- A Escócia, terceira colocada no grupo, precisa de pontos para avançar; um empate já basta e deve levar a equipe a uma postura mais defensiva desde o início.
- O time joga no 4-4-1-1, com McTominay à frente da segunda linha e Che Adams como único atacante de ofício; McTominay e Ferguson são os que mais percorrem o Mundial, com médias superiores a 12,250 km por jogo.
- A defesa é sólida, mas apresenta falhas: Hanley tem ritmo menor que jogadores rápidos; Hendry é rápido e vira surpresa positiva; Robertson tem queda de rendimento e Hickey encara Vini Jr. pela direita; a saída de bola também é vulnerável a marcasção alta.
- O lateral esquerdo é dobrado: Tierney atua improvisadamente como meio-campista esquerdo, fortalecendo o setor pela esquerda e pressionando os atacantes adversários.
- O ataque é um problema, com Adams como centroavante único; McTominay pode atuar como opção adicional de finalização, enquanto no banco há Lindon Dykes, com força física, mas menos refinamento técnico.
Scottish defense se mantém firme, mas precisa melhorar a transição ao enfrentar o Brasil na Copa do Mundo. A Escócia entra em campo com a condição de empatar para avançar, o que tende a puxar uma postura mais conservadora desde o início.
A estratégia é atravessar o campo com controle, dificultando o ataque brasileiro e explorando o erro de saída de bola. O foco fica nos pontas, especialmente para conter Vini Jr e os deslocamentos da defesa brasileira.
Sistema tático
A base é o 4-4-1-1, com dois volantes e dois meias abertos no meio. Scott McTominay atua à frente da linha de contenção, enquanto Che Adams é o atacante de referência, no Torino. A ideia é alternar entre armação e finalização.
McTominay tem versatilidade para jogar entre as linhas ou aparecer na finalização. Quando a equipe não tem a bola, ele recua para o meio-campo, com um volante entre as linhas, quase como terceiro homem de criação.
Segundo dados da Fifa, McTominay e Lewis Ferguson percorrem distâncias altas por partida, acima de 12,2 km. Esse desgaste pode definir o ritmo do duelo entre defesa sólida e pressão sobre o adversário.
Defesa dura
O sistema defensivo é sólido, mas já apresentou falhas nas primeiras partidas desta Copa. Grant Hanley tem bom físico, porém velocidade para acompanhar atacantes velozes é um ponto a considerar.

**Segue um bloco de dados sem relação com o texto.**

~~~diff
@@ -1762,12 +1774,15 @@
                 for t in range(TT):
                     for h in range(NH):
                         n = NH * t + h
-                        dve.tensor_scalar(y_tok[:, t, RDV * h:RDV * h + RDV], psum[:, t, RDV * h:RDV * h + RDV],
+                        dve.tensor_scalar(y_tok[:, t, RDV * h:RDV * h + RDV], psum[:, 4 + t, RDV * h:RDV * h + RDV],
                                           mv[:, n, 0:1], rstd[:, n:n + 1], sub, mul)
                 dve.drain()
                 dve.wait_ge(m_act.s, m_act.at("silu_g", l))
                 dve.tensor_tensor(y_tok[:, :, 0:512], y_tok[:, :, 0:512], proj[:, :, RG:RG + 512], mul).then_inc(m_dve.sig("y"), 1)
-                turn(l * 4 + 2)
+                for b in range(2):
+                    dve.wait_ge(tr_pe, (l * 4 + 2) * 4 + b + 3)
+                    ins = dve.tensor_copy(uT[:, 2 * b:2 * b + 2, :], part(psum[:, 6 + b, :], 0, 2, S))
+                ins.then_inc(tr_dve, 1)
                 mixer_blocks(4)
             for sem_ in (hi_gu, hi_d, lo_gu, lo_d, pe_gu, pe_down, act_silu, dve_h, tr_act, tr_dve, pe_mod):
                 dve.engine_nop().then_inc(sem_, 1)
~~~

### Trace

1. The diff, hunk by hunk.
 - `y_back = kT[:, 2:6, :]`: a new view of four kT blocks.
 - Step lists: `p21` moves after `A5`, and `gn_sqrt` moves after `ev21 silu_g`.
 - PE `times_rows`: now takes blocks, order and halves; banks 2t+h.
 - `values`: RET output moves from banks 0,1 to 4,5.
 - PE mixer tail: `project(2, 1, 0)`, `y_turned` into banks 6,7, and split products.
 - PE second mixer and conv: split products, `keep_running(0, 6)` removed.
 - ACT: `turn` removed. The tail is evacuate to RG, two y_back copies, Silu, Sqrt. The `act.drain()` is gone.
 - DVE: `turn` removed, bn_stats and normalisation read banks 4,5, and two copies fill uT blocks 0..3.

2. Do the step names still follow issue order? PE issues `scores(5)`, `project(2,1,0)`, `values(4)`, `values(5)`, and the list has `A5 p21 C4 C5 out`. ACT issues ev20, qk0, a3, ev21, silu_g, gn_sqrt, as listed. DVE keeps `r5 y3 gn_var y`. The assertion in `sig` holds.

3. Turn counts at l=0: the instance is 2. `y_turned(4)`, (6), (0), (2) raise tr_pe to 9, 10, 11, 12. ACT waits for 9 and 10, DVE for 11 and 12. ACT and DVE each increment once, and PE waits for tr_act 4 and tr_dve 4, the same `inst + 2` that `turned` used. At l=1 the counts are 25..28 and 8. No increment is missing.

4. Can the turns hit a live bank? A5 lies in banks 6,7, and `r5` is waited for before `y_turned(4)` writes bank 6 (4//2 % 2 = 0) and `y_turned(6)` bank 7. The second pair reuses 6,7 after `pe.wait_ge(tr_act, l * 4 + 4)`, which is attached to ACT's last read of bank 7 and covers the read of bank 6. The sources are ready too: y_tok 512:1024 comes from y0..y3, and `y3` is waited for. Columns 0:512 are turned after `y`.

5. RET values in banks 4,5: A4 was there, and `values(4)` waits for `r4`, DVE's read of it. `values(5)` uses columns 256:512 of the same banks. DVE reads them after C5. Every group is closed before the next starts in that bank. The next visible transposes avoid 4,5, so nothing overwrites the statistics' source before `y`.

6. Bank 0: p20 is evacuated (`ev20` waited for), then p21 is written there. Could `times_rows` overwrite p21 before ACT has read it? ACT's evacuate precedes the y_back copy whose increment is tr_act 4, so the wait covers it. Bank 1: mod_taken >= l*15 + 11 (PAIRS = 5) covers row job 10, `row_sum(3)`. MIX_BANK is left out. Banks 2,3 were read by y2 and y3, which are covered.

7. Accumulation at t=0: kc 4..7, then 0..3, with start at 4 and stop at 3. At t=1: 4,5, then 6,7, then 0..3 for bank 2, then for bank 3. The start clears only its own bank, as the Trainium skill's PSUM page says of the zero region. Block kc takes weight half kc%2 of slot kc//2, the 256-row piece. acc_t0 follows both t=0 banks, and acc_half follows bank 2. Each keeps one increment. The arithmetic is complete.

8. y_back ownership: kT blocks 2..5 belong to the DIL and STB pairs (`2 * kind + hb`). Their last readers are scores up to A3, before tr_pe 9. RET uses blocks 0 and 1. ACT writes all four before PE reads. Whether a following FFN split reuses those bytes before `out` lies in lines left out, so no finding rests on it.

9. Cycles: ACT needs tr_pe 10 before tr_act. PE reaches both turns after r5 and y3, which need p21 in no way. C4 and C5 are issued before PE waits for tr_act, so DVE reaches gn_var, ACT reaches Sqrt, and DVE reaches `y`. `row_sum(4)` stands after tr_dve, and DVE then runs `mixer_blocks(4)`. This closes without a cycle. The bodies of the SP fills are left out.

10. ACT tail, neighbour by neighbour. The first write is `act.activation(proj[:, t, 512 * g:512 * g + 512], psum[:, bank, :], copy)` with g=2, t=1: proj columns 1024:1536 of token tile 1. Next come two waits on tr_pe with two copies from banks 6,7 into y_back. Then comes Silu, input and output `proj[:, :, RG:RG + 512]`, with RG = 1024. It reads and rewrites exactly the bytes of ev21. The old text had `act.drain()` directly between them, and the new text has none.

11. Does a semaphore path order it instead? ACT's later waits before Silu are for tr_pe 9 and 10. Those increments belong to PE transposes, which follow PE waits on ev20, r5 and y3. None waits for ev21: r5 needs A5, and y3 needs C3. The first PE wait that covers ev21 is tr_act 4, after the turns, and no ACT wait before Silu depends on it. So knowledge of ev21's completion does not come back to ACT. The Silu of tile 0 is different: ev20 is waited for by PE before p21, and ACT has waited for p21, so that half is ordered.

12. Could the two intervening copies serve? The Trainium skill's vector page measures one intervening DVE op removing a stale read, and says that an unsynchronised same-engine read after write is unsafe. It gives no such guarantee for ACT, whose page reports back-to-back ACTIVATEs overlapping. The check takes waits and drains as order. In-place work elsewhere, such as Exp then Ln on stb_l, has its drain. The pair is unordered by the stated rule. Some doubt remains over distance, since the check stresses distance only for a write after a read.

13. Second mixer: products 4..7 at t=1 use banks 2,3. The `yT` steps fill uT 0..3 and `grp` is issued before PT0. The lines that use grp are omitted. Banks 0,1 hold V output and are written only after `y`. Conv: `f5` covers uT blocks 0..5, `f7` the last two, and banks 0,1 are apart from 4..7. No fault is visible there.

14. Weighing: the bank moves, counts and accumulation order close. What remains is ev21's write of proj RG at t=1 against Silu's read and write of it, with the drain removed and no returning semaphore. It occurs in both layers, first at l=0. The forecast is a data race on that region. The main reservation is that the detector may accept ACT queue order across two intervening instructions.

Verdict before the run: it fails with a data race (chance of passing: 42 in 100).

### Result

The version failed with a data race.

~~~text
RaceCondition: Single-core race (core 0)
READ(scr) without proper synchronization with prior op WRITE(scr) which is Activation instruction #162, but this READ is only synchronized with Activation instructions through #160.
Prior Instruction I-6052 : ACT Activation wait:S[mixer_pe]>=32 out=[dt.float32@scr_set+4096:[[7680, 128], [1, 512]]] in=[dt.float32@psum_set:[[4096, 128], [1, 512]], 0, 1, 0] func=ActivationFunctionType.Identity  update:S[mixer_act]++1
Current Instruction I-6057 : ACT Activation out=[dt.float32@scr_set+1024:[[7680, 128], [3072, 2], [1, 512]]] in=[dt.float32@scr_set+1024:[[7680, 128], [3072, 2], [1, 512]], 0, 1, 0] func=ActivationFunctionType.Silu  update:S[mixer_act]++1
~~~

Jack Hendry aparece como surpresa positiva pela velocidade e leitura de jogo. Do lado esquerdo, Robertson é o nome mais conhecido, mas perde rendimento recente; Hickey atua pela direita, sem experiência em grandes jogos.
A saída de bola brasileira pode ser explorada pela pressão da marcação. A defesa precisa manter recuo compacto e evitar espaços entre linhas para não favorecer a criação adversária.
Lateral dobrada
No lado esquerdo, Robertson é titular, com Tierney recuando para o meio como meio-campista pela esquerda. A dobradia de laterais transformou o setor em uma arma, especialmente ao ultrapassar pela esquerda.
Para o Brasil, a estratégia indica sobrecarga do corredor esquerdo da defesa escocesa, explorando a ausência de Raphinha e pressionando Danilo com apoio de Tierney e McTominay.
Atacante solitário
Ofensivamente, a Escócia depende de um centroavante, Che Adams, que não é o típico centroavante de área. Com 1,79 m, Adams não atua como alvo principal de bolas aéreas.
McTominay aparece como segunda opção de.finalização e pode recuar para construir jogadas. No banco, Lindon Dykes oferece físico e altura, porém com limitações técnicas.